- Directed by: K. K. Haridas
- Written by: T. Damodaran
- Produced by: V. B. K. Menon
- Starring: Siddique; Jagathy Sreekumar;
- Cinematography: Venugopal Madathil
- Edited by: K. Sankunni
- Music by: Johnson
- Release date: 1995;
- Country: India
- Language: Malayalam

= Kaattile Thadi Thevarude Ana =

Kaatttile Thadi Thevarude Ana is a 1995 Indian Malayalam-language film, directed by K. K. Haridas, starring Siddique and Jagathy Sreekumar in the lead roles. The basic premise is loosely based on the 1993 American political comedy film Dave.

==Plot==
Venugopal is a sincere home minister who has a sister, Sindhu. Sindhu is in love with Devan. An incident happens that questions the minister integrity. In a newspaper, a legislator announces that ganja dealers openly operate in a forest if both of them go together, he will show all the dealers to Venugopal. The minister accepts the challenge and goes with the MLA. In the forest, the MLA and minister's personal assistant, Alex, set a trap, the minister gets shot and falls down in the forest and now a lookalike, who was a local nuisance (Manikantan), is now set as home minister.

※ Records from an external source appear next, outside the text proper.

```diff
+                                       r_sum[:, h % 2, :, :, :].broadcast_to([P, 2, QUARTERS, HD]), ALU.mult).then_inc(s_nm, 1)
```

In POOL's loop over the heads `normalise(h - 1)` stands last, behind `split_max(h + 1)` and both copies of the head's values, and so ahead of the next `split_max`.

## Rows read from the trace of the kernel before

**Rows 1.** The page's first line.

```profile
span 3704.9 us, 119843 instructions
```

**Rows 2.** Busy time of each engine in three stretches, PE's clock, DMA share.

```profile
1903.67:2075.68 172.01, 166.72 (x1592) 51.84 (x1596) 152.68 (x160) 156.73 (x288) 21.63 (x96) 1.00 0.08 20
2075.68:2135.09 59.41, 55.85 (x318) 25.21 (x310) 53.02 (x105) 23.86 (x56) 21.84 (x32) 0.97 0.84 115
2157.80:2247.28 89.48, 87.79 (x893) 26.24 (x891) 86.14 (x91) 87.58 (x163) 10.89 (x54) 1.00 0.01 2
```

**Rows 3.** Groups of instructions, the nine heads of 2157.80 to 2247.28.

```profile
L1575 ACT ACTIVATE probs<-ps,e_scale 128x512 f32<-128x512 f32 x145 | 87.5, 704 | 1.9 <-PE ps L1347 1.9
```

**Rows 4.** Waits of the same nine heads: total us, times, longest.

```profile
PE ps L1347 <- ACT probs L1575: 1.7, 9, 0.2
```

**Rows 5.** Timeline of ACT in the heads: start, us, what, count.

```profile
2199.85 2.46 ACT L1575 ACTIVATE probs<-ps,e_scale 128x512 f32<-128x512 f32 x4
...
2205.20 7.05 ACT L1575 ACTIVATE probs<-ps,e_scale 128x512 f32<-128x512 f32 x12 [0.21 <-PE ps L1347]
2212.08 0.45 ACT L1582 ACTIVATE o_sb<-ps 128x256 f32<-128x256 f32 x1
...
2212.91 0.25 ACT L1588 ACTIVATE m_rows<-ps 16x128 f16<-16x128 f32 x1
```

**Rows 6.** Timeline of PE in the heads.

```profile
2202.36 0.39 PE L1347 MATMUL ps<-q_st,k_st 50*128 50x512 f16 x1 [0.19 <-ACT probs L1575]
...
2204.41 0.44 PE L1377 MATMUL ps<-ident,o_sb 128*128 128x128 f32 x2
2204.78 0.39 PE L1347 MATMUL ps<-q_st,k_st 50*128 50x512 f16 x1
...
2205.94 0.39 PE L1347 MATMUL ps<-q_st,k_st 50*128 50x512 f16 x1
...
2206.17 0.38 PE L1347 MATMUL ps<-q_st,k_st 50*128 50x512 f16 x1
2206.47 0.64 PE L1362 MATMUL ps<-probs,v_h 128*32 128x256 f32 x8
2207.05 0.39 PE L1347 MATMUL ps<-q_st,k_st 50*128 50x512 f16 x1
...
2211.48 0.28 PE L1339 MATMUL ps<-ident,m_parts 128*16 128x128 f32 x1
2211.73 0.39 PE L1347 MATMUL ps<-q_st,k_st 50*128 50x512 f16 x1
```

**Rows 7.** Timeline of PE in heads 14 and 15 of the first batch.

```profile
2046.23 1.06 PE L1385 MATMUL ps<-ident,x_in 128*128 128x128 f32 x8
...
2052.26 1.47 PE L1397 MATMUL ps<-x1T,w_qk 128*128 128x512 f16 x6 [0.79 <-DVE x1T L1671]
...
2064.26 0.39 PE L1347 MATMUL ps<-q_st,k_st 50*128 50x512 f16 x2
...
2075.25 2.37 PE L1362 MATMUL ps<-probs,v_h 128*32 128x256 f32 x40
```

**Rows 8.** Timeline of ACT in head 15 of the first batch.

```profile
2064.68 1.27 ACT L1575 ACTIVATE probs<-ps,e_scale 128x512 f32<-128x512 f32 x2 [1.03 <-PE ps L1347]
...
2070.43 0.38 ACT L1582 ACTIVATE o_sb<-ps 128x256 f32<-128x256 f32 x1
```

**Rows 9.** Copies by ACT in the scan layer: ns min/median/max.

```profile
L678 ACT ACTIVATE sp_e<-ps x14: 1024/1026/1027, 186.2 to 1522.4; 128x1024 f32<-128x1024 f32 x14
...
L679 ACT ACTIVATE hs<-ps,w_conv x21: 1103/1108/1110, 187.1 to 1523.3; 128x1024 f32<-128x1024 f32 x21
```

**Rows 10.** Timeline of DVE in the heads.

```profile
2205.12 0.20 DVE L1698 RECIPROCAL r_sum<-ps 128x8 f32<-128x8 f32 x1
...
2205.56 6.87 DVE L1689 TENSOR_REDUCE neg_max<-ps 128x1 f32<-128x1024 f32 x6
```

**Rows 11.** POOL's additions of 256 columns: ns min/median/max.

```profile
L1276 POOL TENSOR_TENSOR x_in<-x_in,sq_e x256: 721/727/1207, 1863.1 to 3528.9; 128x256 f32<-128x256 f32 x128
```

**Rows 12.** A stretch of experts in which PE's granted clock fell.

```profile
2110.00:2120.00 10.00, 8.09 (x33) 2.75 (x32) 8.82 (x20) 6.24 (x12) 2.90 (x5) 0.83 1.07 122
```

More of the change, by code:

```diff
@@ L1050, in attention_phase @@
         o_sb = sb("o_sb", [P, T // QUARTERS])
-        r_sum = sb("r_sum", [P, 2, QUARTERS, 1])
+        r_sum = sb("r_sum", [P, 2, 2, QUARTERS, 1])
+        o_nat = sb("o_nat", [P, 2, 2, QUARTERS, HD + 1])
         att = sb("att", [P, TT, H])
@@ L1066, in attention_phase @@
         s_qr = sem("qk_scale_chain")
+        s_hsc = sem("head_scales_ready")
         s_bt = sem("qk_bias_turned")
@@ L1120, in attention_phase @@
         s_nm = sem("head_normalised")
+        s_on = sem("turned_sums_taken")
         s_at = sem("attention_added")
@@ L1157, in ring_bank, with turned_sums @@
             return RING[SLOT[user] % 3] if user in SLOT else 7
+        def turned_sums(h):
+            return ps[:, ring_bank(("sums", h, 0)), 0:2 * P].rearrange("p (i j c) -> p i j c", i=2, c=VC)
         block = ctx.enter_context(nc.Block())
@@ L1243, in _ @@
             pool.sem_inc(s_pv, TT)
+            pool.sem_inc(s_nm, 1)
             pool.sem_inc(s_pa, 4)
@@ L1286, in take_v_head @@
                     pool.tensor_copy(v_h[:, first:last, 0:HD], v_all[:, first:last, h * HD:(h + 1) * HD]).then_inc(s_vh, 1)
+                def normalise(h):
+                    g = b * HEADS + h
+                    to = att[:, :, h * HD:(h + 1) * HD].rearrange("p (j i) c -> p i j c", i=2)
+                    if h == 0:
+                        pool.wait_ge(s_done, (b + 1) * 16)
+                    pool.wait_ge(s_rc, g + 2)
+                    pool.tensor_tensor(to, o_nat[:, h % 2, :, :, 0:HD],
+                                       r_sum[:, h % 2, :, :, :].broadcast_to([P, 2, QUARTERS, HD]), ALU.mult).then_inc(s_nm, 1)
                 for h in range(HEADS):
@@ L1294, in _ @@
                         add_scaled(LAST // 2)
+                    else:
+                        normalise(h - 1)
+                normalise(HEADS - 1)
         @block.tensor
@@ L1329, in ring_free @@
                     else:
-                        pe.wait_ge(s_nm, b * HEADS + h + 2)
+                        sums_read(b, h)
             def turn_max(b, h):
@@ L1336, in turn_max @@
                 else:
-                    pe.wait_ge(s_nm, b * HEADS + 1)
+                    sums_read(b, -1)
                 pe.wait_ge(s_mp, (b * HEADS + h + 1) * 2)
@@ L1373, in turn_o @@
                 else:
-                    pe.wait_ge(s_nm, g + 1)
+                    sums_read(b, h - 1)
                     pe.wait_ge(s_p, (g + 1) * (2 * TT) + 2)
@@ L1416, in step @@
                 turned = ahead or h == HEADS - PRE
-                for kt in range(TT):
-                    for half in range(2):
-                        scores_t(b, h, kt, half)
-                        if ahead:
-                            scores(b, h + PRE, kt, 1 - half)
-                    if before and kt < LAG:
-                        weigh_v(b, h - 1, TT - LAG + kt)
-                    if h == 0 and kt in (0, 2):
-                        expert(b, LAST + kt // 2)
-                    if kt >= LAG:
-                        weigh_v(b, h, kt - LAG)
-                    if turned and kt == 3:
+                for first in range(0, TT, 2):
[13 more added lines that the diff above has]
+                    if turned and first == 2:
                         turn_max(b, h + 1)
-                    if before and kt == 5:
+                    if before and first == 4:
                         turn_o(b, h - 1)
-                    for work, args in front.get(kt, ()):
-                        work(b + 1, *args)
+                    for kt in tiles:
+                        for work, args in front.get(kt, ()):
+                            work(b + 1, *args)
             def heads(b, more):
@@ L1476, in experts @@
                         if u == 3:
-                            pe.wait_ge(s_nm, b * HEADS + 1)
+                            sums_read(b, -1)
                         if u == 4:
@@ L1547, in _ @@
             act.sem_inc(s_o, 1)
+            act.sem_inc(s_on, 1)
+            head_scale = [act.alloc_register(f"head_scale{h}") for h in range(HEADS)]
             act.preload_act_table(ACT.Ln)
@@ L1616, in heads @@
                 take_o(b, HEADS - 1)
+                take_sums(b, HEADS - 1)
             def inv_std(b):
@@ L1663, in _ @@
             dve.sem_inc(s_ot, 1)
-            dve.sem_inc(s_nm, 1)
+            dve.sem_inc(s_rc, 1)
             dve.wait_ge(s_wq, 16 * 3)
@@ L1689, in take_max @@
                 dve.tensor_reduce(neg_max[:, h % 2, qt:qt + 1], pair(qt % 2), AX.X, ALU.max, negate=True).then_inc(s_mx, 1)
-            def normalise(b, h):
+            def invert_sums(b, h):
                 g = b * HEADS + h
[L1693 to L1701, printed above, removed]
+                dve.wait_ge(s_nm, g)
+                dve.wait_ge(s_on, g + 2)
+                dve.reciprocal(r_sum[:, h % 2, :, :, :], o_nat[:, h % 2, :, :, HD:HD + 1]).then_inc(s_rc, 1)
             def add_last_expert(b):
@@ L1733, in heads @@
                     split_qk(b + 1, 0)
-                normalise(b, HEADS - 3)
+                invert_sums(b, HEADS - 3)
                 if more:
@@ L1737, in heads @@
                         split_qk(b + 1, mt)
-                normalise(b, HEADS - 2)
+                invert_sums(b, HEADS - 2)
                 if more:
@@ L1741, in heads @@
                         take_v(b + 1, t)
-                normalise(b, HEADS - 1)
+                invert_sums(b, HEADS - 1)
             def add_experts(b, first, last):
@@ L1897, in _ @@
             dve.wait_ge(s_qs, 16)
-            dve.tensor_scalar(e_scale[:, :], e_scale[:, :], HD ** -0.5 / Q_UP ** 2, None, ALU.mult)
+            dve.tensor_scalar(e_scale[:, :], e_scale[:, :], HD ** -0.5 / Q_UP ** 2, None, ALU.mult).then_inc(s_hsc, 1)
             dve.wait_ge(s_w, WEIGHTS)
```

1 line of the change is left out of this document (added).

Manikantan now has to obey the PA and act according to his wishes. Meanwhile, the original home minister is now recovering from the injuries he sustained in the forest and tells the tribal folk that he is the home minister. Finally, the friends of the fake minister also find Venugopal. They admit him to a nearby mental asylum. The fake minister overhears a terrorist speak with the PA to kill Manikantan later after ISRO data gets leaked, and they get the money from ea foreign power. Devan, who was in prison (framed by Alex), enters the scene. Devan goes along with the fake home minister to the asylum and frees the original minister. At the end, the villains arrive and fight. Eventually, the police arrive and Venugopal orders the police to arrest the PA and all the villains.